Third, Eric Muller (IsThatLegal?) says this -- apparently, my posts and David Kopel's -- "is turning into a witch hunt." It's not completely clear why he says this, but I take it that he's using "witch hunt" to mean allegations based on inadequate evidence. Prof. Muller actually acknowledges that two of the examples David Kopel gave are accurate; he disputes a third, Arundhati Roy, about which Kopel himself noted a caveat; and he points out that the fourth is based on hearsay, though hearsay from a seemingly quite sympathetic source. Yes, if we were actually hanging supposed witches, that would be pretty weak evidence; and even in general discussion of the matter, one can certainly legitimately point to the weakness of the evidence, and suggest that the report is not dispositive of Ms. Garofalo's views. But if this is really a "witch hunt," then Salem must have been a pretty mellow place.
More shortly.
Westerners Who Support and Justify the Iraqi Resistance:
Thanks to some search of my own, and posts from others, here are some: Recently reelected Member of Parliament George Galloway, author, former Cabinet Secretary, and recently reelected Member of Parliament Clare Short, filmmaker Michael Moore, cartoonist Ted Rall, British and Australian journalist and filmmaker John Pilger, Canadian author and journalist Naomi Klein, and the World Tribunal on Iraq, whose statement was signed by several apparently notable people (including the somewhat ambivalent Nobelist Arundhati Roy and Vagina Monologist Eve Ensler) and was endorsed by, among other things, several European academics and a Spanish judge. There are quite a few considerably smaller journalists that people pointed me to, as well as some Socialist and Green writers and activists (see links in the recent posts and comments on this thread).
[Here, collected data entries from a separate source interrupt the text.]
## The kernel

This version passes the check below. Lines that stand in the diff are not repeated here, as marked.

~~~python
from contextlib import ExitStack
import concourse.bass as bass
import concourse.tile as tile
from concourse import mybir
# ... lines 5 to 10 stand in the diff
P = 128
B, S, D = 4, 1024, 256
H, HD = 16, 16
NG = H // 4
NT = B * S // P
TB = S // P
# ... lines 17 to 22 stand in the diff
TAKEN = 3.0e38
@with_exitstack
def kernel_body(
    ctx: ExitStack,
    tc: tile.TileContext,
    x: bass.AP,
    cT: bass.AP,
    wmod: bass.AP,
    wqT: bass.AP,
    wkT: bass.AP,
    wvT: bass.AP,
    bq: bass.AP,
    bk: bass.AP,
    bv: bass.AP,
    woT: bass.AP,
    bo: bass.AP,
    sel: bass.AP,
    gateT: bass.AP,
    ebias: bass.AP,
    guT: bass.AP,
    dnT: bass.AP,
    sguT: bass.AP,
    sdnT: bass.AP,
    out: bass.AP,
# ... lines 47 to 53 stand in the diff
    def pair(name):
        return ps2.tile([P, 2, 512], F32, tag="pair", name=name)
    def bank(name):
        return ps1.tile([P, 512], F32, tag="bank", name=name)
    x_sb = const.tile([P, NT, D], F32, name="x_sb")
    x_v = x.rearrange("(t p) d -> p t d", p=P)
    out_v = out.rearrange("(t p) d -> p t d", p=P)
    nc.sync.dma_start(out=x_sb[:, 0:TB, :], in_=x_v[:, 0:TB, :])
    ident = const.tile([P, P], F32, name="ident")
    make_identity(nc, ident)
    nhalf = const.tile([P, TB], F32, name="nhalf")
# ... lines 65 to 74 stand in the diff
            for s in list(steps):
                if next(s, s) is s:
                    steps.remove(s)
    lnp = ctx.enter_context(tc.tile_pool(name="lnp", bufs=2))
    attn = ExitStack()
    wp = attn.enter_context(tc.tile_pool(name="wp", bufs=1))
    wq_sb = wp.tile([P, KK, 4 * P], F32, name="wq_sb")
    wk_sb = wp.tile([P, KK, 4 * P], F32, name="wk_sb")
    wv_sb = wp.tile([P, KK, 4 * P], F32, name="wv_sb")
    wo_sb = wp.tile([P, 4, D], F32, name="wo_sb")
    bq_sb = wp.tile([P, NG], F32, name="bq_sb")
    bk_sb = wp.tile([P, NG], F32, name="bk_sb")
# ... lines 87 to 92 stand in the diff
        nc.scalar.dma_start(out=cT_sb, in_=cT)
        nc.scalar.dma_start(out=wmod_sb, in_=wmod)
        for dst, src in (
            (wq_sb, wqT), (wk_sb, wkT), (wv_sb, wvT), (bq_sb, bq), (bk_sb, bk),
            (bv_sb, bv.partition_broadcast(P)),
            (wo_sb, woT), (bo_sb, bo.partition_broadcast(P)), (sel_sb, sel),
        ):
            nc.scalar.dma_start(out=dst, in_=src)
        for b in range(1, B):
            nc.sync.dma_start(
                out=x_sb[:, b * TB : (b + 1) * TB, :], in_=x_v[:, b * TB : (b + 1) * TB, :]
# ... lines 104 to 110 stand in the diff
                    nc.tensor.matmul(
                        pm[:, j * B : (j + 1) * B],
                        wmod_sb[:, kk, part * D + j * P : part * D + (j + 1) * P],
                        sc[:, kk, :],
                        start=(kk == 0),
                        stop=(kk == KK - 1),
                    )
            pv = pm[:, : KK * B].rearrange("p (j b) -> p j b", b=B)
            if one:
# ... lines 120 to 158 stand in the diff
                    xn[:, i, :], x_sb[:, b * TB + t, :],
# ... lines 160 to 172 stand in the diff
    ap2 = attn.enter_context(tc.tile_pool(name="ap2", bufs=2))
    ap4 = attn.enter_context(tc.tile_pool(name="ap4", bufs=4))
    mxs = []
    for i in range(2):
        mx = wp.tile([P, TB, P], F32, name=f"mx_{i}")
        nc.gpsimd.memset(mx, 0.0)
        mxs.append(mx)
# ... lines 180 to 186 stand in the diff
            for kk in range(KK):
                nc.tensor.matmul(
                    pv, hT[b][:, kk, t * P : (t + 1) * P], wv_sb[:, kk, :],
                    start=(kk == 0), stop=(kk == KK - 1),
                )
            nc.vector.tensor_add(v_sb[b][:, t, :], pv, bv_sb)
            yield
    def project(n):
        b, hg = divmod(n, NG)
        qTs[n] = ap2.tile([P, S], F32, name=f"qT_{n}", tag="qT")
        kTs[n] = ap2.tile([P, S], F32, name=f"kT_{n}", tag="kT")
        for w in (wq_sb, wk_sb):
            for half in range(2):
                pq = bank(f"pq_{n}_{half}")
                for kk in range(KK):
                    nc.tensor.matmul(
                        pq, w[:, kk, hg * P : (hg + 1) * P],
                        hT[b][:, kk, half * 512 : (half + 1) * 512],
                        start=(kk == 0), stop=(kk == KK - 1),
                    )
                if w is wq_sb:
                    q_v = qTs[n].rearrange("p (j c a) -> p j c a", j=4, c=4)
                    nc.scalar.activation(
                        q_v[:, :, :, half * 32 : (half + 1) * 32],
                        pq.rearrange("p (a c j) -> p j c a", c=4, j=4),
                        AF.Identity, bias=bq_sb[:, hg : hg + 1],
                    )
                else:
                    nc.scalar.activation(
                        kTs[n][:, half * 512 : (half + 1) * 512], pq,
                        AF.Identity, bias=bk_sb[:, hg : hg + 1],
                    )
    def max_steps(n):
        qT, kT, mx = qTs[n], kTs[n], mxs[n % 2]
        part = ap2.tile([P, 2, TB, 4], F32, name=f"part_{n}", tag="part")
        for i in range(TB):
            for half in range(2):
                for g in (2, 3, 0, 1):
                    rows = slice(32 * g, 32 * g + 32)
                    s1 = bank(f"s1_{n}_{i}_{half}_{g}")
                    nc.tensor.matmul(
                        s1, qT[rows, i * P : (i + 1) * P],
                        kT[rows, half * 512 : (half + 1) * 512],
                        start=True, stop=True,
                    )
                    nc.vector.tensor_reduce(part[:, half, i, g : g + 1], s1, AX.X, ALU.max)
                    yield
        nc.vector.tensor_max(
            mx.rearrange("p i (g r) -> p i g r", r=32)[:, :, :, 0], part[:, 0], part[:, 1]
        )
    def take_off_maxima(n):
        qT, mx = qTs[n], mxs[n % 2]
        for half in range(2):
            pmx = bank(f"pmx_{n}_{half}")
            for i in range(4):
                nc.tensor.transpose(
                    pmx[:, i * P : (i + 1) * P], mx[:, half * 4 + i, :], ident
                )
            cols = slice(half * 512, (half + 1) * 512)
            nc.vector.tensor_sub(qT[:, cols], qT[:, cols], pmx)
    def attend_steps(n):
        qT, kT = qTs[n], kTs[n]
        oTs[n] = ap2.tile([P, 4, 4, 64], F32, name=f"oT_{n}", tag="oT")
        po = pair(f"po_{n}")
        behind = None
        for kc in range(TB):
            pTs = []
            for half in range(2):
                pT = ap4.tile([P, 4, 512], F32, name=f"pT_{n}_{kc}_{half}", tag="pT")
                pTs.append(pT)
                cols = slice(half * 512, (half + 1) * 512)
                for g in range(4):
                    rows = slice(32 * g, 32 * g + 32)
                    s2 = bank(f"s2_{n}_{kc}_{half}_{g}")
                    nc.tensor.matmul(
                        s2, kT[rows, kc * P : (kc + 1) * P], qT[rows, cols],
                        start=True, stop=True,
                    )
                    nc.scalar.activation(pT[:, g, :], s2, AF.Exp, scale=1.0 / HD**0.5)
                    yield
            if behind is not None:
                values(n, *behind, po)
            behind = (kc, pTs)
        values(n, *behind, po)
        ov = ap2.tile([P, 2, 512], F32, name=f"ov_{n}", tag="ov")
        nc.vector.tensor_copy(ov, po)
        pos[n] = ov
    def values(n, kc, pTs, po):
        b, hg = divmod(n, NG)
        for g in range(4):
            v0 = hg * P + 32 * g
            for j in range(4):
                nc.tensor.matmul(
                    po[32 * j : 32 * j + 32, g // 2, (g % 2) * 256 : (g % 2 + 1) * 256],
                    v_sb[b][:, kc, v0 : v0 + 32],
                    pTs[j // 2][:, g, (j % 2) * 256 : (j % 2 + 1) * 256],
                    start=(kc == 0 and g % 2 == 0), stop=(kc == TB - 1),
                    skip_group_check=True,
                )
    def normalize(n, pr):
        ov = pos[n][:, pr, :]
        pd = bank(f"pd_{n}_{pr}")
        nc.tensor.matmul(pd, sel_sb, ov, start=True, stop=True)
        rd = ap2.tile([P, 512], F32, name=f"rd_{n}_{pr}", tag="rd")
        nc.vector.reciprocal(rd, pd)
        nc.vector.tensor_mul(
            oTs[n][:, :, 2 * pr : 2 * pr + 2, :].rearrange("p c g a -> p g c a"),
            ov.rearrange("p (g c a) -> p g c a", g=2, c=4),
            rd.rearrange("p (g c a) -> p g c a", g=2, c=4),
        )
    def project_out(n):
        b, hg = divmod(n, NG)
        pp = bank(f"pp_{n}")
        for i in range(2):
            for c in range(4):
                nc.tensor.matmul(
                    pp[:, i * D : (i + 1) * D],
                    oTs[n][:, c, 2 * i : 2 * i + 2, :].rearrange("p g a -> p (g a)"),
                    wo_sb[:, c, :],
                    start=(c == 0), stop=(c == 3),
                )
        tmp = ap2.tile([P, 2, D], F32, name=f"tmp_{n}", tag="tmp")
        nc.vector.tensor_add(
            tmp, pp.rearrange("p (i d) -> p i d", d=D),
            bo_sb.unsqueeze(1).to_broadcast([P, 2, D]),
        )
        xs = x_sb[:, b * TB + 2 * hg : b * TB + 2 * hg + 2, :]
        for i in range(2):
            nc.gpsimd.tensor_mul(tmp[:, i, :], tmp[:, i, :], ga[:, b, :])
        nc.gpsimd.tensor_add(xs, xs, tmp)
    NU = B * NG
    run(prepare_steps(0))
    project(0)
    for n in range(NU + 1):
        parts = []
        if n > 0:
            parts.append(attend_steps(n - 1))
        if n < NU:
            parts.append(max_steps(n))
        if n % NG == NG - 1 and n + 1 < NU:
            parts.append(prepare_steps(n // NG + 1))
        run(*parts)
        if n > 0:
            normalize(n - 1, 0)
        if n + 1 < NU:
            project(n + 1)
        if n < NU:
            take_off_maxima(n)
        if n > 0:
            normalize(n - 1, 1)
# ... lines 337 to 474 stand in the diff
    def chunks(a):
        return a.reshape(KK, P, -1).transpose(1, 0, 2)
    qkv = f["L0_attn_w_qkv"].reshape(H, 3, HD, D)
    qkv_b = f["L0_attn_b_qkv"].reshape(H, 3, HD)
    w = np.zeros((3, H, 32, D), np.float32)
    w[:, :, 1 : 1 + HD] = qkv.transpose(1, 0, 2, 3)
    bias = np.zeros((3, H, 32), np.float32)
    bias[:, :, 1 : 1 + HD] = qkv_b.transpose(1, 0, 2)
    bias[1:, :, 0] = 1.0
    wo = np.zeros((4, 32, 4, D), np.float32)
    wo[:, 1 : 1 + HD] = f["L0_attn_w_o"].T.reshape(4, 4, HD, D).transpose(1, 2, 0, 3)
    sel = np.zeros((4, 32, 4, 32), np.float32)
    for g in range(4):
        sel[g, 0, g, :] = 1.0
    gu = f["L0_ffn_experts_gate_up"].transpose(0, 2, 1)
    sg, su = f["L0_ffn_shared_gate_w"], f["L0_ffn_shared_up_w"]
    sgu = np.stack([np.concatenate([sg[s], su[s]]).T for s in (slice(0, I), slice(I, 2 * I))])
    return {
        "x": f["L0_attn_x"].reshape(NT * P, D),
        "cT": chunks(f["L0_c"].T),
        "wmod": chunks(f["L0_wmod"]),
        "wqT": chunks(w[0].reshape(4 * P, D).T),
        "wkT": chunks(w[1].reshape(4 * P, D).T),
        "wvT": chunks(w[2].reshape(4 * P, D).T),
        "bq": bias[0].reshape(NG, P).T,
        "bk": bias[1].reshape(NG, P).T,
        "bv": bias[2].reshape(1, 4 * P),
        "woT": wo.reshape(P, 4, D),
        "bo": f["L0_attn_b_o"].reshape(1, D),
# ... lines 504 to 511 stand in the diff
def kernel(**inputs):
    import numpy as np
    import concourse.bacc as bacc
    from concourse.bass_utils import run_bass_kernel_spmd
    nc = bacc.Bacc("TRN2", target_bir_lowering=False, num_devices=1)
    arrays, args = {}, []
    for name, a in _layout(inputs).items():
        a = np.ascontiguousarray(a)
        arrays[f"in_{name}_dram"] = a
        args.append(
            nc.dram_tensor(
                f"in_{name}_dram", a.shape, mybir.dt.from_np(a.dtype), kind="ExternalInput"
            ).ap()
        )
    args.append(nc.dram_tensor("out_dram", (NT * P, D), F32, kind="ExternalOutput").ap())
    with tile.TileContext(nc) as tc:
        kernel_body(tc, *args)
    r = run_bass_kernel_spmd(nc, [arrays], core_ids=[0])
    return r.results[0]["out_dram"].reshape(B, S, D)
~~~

These people deserve to be condemned, and I'm happy to do so. What fraction of public opinion do they represent in the West (whether Europe, America, Australia, or other relatively Western countries)? I can't say, but when politicians such as Galloway and Short make statements, and get reelected after making them (despite how incendiary the statements are), that's good reason to think that at least some voters — quite likely not even a majority in their district, but a substantial number — endorse their views. Likewise, while I'm hesitant to infer much from comments by random posters on various Internet fora, the presence of those comments, coupled with the views expressed by more prominent people, suggests that there is a considerable number of people who take this position.
In the past, I've criticized Klansmen, neo-Nazis, and anti-abortion terrorists. Are there vast numbers of such people, or even of their sympathizers? I should hope not. Do American political leaders endorse these people? I don't think so. Should they still be condemned? You bet. Likewise with those who support and defend the Iraqi insurgents.
I've now spent far more time on this subject than I should have, given the press of real business. I hope to give it a rest. But it struck me as important to defend the legitimacy of the condemnations I was voicing, and to respond to the denials that there are indeed considerable numbers of people out there who merit such condemnation.